Report: A&M35 Global Banking Pulse H1 2024
The A&M35 Global Banking Pulse (“A&M35”) H1 2024, aims to help banking executives stay ahead of the most significant banking trends.
A&M35 evaluates bank performance across five categories: Growth, Revenue, Efficiency, Resilience, and Market Value Creation. The report provides a comparative analysis of the performance of the top 35 banks across North America and Europe to identify trends and insights shaping the future of the banking industry.
Key highlights:
- North American banks are outpacing their European peers in revenue generation, with net interest margins (NIM) of 1.8% compared to just 1.2% for European banks. Net fees and commissions are also 60bps higher in North America.

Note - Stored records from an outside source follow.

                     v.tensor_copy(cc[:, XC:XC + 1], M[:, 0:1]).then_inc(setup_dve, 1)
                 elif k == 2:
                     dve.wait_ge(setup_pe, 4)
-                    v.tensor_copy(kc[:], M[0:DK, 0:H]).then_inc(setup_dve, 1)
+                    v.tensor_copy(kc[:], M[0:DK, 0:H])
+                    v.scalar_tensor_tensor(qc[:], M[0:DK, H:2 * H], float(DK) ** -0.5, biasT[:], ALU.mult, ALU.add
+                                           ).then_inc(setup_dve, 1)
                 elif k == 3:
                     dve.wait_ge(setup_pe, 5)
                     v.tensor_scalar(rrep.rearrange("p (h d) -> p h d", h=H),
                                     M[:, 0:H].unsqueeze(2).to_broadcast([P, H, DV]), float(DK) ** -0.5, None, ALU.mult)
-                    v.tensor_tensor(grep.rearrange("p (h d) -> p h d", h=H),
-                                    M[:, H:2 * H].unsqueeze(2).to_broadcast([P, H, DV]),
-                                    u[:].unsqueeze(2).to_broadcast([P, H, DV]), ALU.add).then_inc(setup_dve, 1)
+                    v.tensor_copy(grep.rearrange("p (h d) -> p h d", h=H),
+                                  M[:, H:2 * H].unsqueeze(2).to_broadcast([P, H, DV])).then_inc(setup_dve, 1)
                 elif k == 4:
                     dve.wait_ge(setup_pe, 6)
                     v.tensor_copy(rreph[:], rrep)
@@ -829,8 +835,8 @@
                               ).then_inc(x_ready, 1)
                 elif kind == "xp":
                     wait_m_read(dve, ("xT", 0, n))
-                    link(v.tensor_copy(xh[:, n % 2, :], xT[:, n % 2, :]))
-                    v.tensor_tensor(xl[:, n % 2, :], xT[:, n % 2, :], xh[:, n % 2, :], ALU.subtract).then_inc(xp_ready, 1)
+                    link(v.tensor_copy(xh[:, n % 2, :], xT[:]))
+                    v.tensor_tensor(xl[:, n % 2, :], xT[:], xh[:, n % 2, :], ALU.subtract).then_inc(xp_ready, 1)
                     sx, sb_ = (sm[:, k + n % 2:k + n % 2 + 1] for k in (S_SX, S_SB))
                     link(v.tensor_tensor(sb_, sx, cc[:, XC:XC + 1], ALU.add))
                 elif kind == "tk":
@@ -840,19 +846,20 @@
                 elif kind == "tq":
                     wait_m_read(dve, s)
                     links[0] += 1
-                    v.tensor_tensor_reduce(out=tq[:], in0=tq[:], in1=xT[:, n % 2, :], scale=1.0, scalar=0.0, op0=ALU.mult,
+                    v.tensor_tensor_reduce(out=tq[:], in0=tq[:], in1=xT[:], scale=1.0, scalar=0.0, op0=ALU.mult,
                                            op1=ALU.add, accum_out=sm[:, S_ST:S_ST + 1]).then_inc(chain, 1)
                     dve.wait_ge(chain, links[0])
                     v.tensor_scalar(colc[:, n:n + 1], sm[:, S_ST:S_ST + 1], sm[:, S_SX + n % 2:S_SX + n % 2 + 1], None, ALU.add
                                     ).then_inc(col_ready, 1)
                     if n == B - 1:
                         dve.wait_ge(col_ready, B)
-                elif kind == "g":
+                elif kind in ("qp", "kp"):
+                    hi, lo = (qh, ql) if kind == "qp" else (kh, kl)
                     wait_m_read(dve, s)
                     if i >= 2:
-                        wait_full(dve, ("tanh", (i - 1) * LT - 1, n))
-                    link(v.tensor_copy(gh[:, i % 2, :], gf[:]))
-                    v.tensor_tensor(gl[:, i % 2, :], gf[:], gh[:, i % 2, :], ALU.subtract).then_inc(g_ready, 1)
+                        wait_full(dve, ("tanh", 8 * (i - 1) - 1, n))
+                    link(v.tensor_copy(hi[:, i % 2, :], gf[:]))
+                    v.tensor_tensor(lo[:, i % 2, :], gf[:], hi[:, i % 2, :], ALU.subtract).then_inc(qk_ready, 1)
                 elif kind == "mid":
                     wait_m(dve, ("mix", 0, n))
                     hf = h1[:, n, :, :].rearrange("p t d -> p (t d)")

As a result, North American banks can extract 50% more income from banking services than their European counterparts.
- North American banks significantly outperform their European counterparts in revenue and business productivity, while European banks lead in cost-to-income efficiency due to stronger cost reduction efforts post credit crisis. European average cost-to-income ratio of 55%, outperforming U.S. banks’ 62%.

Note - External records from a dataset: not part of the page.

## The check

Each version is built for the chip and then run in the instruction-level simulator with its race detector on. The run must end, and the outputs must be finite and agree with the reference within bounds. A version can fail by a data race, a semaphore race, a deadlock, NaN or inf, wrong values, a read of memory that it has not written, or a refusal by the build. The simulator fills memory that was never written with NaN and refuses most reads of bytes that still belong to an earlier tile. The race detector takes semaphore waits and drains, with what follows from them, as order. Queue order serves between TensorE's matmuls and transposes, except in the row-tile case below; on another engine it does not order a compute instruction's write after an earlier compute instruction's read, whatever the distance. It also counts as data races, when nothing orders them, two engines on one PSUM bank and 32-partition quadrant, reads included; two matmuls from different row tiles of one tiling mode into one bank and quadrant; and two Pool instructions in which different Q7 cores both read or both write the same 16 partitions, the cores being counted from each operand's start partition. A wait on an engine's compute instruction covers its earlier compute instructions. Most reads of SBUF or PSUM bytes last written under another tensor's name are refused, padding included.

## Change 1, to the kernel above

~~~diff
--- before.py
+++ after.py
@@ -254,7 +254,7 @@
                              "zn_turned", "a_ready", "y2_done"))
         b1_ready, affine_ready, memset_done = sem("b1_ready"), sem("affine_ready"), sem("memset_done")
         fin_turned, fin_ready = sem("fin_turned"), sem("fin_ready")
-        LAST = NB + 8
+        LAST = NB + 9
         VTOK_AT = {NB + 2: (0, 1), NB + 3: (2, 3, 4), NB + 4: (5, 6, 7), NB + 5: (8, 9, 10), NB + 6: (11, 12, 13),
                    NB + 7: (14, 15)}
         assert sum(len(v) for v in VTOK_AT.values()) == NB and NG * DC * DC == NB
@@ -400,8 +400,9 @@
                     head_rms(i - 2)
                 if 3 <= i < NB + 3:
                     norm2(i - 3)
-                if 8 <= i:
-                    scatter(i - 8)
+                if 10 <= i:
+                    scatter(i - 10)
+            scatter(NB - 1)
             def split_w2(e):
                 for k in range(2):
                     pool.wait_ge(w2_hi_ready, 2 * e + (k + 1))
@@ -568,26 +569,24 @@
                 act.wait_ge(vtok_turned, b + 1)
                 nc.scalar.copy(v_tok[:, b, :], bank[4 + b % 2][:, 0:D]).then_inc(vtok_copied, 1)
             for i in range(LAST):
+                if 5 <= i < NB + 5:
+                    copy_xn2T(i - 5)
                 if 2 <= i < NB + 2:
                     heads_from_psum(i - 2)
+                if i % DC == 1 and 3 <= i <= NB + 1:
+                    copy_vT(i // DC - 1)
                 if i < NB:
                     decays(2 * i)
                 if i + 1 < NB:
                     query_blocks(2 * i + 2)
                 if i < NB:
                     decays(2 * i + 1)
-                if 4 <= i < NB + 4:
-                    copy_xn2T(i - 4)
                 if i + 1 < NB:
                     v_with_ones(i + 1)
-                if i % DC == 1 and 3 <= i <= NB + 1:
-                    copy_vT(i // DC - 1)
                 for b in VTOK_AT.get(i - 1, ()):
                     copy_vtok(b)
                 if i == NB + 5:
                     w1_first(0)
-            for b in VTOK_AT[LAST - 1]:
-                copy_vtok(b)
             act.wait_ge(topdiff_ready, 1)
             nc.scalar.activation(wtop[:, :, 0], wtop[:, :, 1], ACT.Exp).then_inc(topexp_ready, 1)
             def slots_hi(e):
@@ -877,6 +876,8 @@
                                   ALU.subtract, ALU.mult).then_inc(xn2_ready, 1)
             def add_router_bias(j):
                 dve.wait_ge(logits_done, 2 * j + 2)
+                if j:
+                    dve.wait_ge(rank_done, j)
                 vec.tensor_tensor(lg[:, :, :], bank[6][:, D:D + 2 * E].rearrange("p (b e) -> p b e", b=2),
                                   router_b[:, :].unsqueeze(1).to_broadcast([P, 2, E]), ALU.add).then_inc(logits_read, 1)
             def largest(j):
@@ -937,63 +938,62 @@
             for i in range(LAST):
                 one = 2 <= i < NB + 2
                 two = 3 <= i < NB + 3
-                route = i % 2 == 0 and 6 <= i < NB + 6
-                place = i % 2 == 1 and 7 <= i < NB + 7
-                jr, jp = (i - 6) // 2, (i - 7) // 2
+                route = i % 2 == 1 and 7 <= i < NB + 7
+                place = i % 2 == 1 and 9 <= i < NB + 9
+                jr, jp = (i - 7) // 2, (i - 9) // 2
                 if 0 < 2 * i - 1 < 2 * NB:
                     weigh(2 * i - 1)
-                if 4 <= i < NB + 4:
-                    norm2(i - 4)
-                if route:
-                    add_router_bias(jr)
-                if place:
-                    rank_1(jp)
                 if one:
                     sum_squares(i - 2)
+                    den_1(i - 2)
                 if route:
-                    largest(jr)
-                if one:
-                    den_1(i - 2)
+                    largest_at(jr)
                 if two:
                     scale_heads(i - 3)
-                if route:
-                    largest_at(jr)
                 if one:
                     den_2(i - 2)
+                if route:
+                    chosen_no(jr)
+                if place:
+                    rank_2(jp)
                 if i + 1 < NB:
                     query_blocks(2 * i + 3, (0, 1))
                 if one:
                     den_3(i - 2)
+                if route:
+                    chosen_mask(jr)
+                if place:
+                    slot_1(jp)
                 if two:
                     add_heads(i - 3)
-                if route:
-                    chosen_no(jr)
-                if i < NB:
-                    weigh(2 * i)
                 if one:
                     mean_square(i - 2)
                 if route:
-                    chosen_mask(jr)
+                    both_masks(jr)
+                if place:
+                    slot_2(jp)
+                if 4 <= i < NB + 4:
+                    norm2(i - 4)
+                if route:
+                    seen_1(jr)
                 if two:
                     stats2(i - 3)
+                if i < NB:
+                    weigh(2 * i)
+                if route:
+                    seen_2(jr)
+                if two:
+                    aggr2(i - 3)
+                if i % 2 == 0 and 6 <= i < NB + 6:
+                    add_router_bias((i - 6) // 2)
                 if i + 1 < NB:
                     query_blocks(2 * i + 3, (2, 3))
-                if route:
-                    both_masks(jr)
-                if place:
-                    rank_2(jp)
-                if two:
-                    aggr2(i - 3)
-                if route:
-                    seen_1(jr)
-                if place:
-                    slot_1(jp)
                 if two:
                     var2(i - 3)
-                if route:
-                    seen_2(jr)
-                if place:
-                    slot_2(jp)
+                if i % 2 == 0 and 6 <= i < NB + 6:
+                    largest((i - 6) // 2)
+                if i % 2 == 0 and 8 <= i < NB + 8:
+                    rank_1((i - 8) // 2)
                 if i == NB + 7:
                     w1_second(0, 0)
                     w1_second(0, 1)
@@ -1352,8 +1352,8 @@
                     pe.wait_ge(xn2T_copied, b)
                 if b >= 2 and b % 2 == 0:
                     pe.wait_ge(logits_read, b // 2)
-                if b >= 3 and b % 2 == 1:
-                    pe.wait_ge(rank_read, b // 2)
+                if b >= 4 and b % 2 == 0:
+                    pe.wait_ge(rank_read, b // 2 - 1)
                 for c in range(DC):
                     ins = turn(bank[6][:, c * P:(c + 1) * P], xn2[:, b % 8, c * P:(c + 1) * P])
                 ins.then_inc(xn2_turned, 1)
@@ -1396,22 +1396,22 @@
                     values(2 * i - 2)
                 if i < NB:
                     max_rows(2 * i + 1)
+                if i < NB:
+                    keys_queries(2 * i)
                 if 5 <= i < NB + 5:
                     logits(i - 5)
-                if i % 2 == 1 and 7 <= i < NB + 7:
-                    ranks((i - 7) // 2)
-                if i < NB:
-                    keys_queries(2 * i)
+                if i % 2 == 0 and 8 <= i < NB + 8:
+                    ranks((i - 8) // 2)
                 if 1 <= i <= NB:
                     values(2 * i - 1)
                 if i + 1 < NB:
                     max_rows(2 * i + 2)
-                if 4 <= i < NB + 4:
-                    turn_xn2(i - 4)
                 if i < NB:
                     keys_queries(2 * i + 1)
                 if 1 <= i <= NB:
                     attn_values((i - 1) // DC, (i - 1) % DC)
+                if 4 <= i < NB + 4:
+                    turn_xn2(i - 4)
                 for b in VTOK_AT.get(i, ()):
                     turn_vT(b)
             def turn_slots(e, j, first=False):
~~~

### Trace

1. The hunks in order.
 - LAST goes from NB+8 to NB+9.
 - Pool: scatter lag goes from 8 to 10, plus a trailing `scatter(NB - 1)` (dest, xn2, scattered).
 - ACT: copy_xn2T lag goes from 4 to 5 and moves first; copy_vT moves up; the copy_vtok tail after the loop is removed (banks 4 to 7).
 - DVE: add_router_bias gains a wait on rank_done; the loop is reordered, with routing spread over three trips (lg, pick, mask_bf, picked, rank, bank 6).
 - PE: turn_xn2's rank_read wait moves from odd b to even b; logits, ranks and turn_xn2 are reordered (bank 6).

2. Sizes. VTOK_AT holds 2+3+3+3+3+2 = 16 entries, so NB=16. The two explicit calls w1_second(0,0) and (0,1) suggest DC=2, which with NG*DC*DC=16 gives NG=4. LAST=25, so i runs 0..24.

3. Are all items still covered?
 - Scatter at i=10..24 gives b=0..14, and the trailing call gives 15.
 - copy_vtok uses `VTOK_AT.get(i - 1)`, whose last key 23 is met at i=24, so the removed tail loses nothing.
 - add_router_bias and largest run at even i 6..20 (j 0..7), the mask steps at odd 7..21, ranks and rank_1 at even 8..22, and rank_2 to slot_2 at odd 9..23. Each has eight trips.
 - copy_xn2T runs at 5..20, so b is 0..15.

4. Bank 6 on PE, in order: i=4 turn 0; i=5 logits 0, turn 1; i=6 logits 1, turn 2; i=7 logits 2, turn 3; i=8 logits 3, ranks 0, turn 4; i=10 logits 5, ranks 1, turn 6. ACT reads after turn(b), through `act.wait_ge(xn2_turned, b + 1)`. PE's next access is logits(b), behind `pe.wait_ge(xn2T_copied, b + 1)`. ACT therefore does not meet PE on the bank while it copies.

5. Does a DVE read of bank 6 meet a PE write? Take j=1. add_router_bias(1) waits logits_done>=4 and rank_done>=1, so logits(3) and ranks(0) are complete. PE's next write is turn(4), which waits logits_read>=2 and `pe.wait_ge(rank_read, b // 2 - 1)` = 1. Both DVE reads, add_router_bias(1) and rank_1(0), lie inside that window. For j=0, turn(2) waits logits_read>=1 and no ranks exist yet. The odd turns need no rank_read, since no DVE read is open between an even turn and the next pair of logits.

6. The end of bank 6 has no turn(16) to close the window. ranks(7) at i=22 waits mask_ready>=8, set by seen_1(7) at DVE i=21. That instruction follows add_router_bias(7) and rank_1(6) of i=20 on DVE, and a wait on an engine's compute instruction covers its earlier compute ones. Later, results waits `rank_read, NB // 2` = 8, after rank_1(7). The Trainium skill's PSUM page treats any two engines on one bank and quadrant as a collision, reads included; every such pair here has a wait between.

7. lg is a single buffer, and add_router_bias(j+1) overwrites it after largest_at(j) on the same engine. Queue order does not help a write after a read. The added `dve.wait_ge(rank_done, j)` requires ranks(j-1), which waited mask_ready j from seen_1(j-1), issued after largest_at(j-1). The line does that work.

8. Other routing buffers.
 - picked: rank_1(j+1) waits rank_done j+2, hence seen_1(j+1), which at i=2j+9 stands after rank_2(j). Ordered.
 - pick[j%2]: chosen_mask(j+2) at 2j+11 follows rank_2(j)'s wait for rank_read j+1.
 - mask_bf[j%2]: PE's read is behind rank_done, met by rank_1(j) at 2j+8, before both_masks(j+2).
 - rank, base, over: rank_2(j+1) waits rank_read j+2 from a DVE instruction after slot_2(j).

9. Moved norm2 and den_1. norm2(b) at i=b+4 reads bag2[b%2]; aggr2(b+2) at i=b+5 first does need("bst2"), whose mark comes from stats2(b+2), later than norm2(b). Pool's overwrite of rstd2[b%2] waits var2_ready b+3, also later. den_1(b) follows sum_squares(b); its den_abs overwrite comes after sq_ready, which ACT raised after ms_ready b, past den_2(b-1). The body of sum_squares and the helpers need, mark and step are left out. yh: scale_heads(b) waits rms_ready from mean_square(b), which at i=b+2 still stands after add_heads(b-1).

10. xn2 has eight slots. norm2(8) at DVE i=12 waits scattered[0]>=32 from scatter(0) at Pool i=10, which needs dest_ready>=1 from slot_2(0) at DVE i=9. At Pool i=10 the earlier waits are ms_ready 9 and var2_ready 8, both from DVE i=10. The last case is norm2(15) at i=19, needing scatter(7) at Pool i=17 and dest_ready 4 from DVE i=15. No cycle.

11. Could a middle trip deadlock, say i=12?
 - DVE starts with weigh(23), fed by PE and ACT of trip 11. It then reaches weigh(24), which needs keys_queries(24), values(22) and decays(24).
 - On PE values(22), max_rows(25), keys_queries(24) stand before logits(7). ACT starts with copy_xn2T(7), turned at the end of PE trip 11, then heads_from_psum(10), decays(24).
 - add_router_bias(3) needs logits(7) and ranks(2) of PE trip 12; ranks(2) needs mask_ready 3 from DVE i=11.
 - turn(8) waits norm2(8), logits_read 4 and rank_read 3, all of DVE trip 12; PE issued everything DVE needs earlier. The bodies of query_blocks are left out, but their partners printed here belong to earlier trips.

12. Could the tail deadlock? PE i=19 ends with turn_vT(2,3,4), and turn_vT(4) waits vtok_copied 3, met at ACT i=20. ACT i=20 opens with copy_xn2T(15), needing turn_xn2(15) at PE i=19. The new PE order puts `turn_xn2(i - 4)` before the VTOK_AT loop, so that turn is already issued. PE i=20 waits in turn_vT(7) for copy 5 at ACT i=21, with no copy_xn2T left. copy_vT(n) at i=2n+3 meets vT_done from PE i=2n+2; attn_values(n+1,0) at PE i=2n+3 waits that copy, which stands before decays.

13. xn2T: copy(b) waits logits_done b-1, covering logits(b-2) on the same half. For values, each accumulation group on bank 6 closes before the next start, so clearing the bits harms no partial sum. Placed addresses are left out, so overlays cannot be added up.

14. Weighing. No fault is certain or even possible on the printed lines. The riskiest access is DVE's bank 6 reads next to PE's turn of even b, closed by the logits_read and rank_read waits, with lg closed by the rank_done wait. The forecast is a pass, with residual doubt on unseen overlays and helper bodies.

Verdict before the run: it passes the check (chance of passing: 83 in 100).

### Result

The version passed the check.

- Overall profitability is similar with North American banks generating an average ROE of 11.9%, compared to 11.3% for European banks. However, the valuation gap remains large. North American banks are trading at 1.4 times book value, while European banks lag at 0.9 times. This is due to higher investor confidence on earnings sustainability for North American banks combined with European regulatory and economic headwinds.
- European banks retain stronger capital positions, with an average CET1 ratio of 14.5% compared to North America’s 13%, reflecting stricter regulatory requirements and lower capacity to distribute earnings for European Banks. MREL levels for North American banks at 30% are 6% lower than that of European banks.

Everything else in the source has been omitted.